Tuesday, February 7, 2012

BFF....

This past weekend I spent some time with my best friend who is pictured with me in my profile photo (I have short hair). I have been spending more time with her in the last few months because we are both going through some life situations that are best shelved when we can laugh about some of the more ridiculous decisions we have made. We often relax on the couch and enjoy watching, "House Hunters International" or as I have come to call it, "Let's Get Depressed And Regret The Choices We Have Made" show.

This past Saturday was a bit different than most of our visits. We usually have all of our boys so we do things around the house like drinking a beer while watching football or hockey games. However, we were childless on Saturday night and Christine made plans for us to see a local band. She told me that it was a ladies' night out and she had invited a friend she had met through a school event. I was fine with the plans but then once her friend arrived she mentioned that we would be picking up another woman and that woman had invited one of her friends.

Stop. Hit the brakes. Halt. Did you read the previous lines that Christine and I often watched sporting events while drinking a beer? Yes, I wrote that. I am a tomboy-always have been and always will be and it was a blessing that I had boys. I am not a prissy girl. I do NOT enjoy shopping and I have never had a manicure. I'm pretty certain I was panicked that I did not have an epi pen in my purse for fear of the anaphylaxis I was certain to suffer from all the estrogen. Another thing about me that is certainly not dainty is my appetite. I am an eater. I am not a, "Oh, I'll just have a salad," kind of girl. Bring me a platter full of food and keep your hands close at your sides. Why do I mention this? Because we arrived at the bar and I said, "Hey, I'm hungry. Is anyone going to eat? I am ." Of course they weren't hungry.

Drinks and my dinner is served and the friend of the friend of the friend removes her jacket to reveal artificially tanned breasts bursting out of her shirt. I was certain I was going to find colostrum in my drink. I do not have issues with women looking sexy and enjoying themselves but this evening quickly turned into a bad regurgitated version of "Sex In The City" and I didn't have a boyfriend named Mr. Big or a separate closet for expensive shoes. A group of divorced women just seemed far too cliche and I was wallowing in misery.

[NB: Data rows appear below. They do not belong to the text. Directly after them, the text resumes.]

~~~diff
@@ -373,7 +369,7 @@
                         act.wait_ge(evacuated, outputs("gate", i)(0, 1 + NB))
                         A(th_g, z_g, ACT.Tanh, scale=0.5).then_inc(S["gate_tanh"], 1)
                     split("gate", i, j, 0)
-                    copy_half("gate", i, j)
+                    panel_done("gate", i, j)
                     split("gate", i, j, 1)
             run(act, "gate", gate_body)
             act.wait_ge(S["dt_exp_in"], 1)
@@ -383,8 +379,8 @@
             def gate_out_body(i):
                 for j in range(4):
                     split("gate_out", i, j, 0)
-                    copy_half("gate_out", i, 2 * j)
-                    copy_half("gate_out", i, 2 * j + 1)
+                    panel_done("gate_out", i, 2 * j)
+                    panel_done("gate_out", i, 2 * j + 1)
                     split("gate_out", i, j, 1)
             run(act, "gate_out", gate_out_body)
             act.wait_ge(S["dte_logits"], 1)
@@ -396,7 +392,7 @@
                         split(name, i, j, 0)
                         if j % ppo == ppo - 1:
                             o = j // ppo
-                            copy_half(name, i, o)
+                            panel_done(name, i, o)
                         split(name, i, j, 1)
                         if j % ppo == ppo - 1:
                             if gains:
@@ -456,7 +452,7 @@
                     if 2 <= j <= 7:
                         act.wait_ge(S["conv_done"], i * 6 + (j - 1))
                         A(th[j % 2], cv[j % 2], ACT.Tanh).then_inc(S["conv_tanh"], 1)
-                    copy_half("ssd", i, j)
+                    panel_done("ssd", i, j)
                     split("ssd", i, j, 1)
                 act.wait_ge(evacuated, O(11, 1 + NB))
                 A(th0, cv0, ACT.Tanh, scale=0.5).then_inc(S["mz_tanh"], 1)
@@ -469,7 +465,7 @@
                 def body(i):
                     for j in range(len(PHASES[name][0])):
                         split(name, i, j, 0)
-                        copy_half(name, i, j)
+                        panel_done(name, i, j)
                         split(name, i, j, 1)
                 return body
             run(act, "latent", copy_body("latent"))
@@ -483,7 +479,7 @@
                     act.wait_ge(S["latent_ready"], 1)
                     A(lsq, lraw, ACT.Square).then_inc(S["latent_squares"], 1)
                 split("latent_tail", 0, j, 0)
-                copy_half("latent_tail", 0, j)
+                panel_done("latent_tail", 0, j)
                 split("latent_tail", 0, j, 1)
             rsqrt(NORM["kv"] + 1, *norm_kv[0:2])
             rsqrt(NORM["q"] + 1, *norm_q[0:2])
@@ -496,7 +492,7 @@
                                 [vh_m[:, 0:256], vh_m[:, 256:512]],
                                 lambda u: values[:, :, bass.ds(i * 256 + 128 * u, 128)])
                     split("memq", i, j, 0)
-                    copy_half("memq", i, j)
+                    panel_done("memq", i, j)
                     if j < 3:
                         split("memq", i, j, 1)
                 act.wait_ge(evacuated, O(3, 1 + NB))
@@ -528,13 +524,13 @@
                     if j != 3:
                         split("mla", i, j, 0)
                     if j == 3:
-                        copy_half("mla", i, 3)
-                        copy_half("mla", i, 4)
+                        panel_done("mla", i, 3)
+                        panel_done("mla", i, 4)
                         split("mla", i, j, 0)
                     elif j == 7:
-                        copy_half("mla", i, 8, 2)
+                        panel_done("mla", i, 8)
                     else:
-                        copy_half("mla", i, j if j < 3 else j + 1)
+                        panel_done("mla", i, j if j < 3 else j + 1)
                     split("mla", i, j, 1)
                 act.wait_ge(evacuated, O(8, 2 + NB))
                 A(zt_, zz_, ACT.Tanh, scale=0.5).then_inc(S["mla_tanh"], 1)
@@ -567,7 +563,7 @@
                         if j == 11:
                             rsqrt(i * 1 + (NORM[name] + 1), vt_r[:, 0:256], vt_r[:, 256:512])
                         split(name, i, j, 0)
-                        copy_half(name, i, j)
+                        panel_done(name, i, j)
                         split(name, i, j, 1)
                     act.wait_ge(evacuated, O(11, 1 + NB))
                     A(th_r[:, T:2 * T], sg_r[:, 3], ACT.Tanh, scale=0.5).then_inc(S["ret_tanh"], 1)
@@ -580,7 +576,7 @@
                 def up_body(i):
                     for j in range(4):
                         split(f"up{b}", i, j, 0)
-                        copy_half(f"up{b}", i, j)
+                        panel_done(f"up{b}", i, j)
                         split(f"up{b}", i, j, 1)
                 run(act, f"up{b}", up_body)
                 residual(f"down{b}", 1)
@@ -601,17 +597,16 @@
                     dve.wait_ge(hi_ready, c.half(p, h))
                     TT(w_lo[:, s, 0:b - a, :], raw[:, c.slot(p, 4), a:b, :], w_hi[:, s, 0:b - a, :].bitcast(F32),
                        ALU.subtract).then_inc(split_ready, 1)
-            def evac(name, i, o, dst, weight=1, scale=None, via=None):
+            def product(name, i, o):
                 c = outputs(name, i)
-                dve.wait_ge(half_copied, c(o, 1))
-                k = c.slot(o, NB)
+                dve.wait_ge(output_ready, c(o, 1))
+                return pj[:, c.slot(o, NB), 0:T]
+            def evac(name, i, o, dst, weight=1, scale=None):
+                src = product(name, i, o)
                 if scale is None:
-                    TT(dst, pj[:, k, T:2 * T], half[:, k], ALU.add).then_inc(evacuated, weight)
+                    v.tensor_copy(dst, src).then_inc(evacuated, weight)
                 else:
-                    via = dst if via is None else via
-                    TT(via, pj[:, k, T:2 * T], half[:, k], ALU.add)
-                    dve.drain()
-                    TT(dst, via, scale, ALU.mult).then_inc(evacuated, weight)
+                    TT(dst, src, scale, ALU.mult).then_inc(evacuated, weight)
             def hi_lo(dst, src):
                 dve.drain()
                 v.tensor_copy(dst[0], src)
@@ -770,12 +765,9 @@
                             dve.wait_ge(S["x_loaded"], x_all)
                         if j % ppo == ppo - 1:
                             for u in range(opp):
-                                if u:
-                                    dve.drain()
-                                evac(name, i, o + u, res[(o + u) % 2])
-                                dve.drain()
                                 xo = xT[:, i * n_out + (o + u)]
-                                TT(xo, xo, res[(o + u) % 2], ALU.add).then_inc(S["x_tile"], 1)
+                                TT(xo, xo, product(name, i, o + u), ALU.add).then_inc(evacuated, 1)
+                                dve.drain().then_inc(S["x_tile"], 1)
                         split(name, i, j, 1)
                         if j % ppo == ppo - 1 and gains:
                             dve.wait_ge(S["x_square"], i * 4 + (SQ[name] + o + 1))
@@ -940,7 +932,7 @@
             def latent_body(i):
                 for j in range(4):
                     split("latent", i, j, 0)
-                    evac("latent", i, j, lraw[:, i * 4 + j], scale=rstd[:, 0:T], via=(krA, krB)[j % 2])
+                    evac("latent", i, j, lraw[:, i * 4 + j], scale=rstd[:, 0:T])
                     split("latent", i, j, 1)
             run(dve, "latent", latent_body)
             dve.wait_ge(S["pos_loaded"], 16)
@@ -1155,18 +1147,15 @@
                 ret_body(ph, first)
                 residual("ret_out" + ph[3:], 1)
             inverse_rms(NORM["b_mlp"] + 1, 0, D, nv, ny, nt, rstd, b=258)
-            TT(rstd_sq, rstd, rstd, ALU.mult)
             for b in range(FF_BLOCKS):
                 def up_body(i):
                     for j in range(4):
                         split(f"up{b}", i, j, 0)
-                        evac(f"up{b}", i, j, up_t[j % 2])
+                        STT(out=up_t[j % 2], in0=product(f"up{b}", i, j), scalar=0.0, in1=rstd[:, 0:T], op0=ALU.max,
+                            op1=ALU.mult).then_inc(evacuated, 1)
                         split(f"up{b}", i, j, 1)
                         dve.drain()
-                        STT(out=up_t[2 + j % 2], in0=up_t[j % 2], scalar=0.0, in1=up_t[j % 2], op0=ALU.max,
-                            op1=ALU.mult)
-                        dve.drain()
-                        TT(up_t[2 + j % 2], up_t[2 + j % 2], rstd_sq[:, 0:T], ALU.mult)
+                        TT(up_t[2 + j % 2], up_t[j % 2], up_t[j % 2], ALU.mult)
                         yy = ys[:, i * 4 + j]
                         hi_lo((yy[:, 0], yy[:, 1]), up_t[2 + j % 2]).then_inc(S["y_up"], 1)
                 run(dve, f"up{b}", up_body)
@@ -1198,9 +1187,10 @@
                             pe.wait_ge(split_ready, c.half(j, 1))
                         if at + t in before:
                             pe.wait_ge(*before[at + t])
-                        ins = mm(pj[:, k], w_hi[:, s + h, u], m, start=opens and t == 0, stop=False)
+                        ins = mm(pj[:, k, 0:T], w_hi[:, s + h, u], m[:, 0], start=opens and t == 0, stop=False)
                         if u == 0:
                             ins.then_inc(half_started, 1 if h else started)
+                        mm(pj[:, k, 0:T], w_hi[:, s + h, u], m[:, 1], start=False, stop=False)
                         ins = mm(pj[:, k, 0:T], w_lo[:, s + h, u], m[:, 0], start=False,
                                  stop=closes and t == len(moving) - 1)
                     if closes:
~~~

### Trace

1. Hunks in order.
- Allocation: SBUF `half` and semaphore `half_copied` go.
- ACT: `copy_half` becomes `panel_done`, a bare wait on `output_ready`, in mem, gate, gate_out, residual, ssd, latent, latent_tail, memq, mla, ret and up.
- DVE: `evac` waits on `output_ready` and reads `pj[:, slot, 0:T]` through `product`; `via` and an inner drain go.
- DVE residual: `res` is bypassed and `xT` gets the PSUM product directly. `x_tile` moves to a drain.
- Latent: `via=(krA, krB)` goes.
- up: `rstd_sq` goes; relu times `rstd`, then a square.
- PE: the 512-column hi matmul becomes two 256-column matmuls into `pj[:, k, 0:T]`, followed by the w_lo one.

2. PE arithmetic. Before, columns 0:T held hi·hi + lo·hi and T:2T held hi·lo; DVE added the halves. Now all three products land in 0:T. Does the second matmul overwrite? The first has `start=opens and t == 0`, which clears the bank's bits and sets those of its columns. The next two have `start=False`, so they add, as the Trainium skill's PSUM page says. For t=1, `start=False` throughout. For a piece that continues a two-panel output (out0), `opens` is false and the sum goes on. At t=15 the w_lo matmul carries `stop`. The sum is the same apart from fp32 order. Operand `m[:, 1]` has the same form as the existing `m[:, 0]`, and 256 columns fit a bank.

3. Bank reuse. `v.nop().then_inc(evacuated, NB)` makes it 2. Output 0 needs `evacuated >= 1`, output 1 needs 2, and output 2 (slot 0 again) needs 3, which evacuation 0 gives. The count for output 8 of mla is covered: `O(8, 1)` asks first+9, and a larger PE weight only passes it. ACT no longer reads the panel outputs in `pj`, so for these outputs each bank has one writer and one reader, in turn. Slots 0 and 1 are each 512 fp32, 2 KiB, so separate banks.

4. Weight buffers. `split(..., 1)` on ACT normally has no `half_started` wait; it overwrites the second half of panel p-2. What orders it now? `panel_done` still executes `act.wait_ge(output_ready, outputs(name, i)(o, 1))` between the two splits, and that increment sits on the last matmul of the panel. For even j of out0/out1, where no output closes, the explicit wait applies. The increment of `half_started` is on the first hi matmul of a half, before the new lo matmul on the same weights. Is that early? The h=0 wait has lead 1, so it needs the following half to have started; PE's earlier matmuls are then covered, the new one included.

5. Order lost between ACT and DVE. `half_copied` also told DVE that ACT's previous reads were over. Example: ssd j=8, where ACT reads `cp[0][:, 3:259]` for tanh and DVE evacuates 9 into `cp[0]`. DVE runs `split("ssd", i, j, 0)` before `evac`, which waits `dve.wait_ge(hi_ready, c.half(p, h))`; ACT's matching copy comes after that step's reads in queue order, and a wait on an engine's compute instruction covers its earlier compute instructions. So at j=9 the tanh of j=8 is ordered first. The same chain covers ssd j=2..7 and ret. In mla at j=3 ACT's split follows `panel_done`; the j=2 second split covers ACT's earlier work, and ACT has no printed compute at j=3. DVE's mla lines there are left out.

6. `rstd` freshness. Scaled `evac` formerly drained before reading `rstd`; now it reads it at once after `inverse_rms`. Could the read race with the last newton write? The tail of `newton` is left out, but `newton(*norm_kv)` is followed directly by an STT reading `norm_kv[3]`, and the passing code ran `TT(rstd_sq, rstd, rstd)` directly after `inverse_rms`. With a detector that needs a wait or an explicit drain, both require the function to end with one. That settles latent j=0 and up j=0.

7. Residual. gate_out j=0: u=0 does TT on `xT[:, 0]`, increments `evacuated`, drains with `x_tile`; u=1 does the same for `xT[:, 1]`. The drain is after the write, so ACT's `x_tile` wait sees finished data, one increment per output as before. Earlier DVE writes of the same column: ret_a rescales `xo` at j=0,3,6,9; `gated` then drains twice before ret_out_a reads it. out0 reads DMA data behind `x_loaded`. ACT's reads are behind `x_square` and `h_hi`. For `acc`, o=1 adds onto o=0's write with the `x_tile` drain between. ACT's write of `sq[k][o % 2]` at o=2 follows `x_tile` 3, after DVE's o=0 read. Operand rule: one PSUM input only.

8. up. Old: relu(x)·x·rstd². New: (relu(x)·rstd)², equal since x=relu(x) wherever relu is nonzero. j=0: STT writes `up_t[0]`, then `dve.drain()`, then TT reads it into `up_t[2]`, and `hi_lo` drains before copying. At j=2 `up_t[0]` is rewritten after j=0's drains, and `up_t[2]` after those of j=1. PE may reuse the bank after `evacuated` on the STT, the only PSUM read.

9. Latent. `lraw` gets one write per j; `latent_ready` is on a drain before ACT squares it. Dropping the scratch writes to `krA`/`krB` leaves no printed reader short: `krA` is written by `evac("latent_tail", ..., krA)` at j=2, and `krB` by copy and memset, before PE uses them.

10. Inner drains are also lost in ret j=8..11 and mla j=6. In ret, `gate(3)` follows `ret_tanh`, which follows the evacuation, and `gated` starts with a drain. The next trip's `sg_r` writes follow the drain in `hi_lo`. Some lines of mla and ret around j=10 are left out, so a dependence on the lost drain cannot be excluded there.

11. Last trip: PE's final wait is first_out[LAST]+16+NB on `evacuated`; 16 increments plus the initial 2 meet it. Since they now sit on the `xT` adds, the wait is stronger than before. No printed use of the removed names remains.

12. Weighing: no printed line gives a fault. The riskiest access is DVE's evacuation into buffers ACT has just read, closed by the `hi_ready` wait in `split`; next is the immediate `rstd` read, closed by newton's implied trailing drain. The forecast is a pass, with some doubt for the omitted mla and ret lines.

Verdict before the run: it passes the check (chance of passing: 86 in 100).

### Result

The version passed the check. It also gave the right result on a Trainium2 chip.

Where was my friend, Christine? Christine the girl who can make me laugh about the most mundane and everyday things. She was complimenting the shirt bursting girl and dancing to the band I was supposed to be enjoying. What was I doing? I was watching the Detroit Red Wings instead. I had no interest in displaying any of my physical attributes, no matter how big or small. I had grown tired of hearing these women complain about their ex-husbands and then discuss how large some guy's junk was.

If I am girly in any part of my life, it is my love of romance. I am in love with an amazing man, who like me, enjoys discussing books, sports, travel and simply being ridiculous. Saturday night was a scary glimpse into what life could be for me if I don't cherish the love I have been blessed to share. Despite having survived an abusive marriage, I do not nor will I ever, hate men. It was the behavior I witnessed that made me dislike my own gender. It also saddened me. It saddened me that I did not enjoy my time with Christine because she had the best of intentions, but I was too far out of my element. But again, it provided me with an eye-opening experience. These women lamented their past relationships but they also rejoiced being away from their children while I was deeply missing mine.